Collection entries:
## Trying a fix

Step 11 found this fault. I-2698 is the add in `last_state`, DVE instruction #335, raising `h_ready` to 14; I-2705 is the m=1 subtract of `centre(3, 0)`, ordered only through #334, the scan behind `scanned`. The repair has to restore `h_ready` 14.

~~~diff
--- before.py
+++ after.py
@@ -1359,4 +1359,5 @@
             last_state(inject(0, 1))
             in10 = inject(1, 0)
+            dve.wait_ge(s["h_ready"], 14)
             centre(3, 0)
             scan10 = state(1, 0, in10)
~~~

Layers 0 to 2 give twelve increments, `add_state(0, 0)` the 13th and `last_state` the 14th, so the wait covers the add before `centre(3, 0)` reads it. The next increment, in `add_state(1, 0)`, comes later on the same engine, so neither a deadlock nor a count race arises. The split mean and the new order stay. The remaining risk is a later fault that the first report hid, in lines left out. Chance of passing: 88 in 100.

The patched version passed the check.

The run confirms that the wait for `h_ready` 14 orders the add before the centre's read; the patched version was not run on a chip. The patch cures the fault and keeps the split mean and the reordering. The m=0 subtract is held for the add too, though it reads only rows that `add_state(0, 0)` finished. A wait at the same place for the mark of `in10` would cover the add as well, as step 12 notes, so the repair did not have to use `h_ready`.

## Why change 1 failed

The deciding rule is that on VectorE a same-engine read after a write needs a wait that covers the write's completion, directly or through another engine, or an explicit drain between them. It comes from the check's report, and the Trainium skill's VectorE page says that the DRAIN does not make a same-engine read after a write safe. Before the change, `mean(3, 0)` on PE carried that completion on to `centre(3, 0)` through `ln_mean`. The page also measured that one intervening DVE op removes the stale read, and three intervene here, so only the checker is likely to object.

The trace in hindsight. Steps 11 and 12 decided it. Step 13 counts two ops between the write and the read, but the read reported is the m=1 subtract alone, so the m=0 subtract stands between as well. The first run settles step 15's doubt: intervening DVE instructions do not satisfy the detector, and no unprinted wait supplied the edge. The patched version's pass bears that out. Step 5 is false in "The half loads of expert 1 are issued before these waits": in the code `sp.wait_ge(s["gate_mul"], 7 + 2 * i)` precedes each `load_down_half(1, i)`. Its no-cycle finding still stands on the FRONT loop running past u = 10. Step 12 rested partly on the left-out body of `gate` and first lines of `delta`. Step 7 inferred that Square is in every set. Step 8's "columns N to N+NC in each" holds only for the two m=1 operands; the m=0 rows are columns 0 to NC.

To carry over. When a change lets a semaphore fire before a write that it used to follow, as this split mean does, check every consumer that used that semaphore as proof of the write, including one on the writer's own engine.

PROBLEM TO WORK ON —
Each record above has to be printed again, word for word.

PROBLEM SOLUTION —
## Trying a fix

Step 11 found this fault. I-2698 is the add in `last_state`, DVE instruction #335, raising `h_ready` to 14; I-2705 is the m=1 subtract of `centre(3, 0)`, ordered only through #334, the scan behind `scanned`. The repair has to restore `h_ready` 14.

~~~diff
--- before.py
+++ after.py
@@ -1359,4 +1359,5 @@
             last_state(inject(0, 1))
             in10 = inject(1, 0)
+            dve.wait_ge(s["h_ready"], 14)
             centre(3, 0)
             scan10 = state(1, 0, in10)
~~~

Layers 0 to 2 give twelve increments, `add_state(0, 0)` the 13th and `last_state` the 14th, so the wait covers the add before `centre(3, 0)` reads it. The next increment, in `add_state(1, 0)`, comes later on the same engine, so neither a deadlock nor a count race arises. The split mean and the new order stay. The remaining risk is a later fault that the first report hid, in lines left out. Chance of passing: 88 in 100.

The patched version passed the check.

The run confirms that the wait for `h_ready` 14 orders the add before the centre's read; the patched version was not run on a chip. The patch cures the fault and keeps the split mean and the reordering. The m=0 subtract is held for the add too, though it reads only rows that `add_state(0, 0)` finished. A wait at the same place for the mark of `in10` would cover the add as well, as step 12 notes, so the repair did not have to use `h_ready`.

## Why change 1 failed

The deciding rule is that on VectorE a same-engine read after a write needs a wait that covers the write's completion, directly or through another engine, or an explicit drain between them. It comes from the check's report, and the Trainium skill's VectorE page says that the DRAIN does not make a same-engine read after a write safe. Before the change, `mean(3, 0)` on PE carried that completion on to `centre(3, 0)` through `ln_mean`. The page also measured that one intervening DVE op removes the stale read, and three intervene here, so only the checker is likely to object.

The trace in hindsight. Steps 11 and 12 decided it. Step 13 counts two ops between the write and the read, but the read reported is the m=1 subtract alone, so the m=0 subtract stands between as well. The first run settles step 15's doubt: intervening DVE instructions do not satisfy the detector, and no unprinted wait supplied the edge. The patched version's pass bears that out. Step 5 is false in "The half loads of expert 1 are issued before these waits": in the code `sp.wait_ge(s["gate_mul"], 7 + 2 * i)` precedes each `load_down_half(1, i)`. Its no-cycle finding still stands on the FRONT loop running past u = 10. Step 12 rested partly on the left-out body of `gate` and first lines of `delta`. Step 7 inferred that Square is in every set. Step 8's "columns N to N+NC in each" holds only for the two m=1 operands; the m=0 rows are columns 0 to NC.

To carry over. When a change lets a semaphore fire before a write that it used to follow, as this split mean does, check every consumer that used that semaphore as proof of the write, including one on the writer's own engine.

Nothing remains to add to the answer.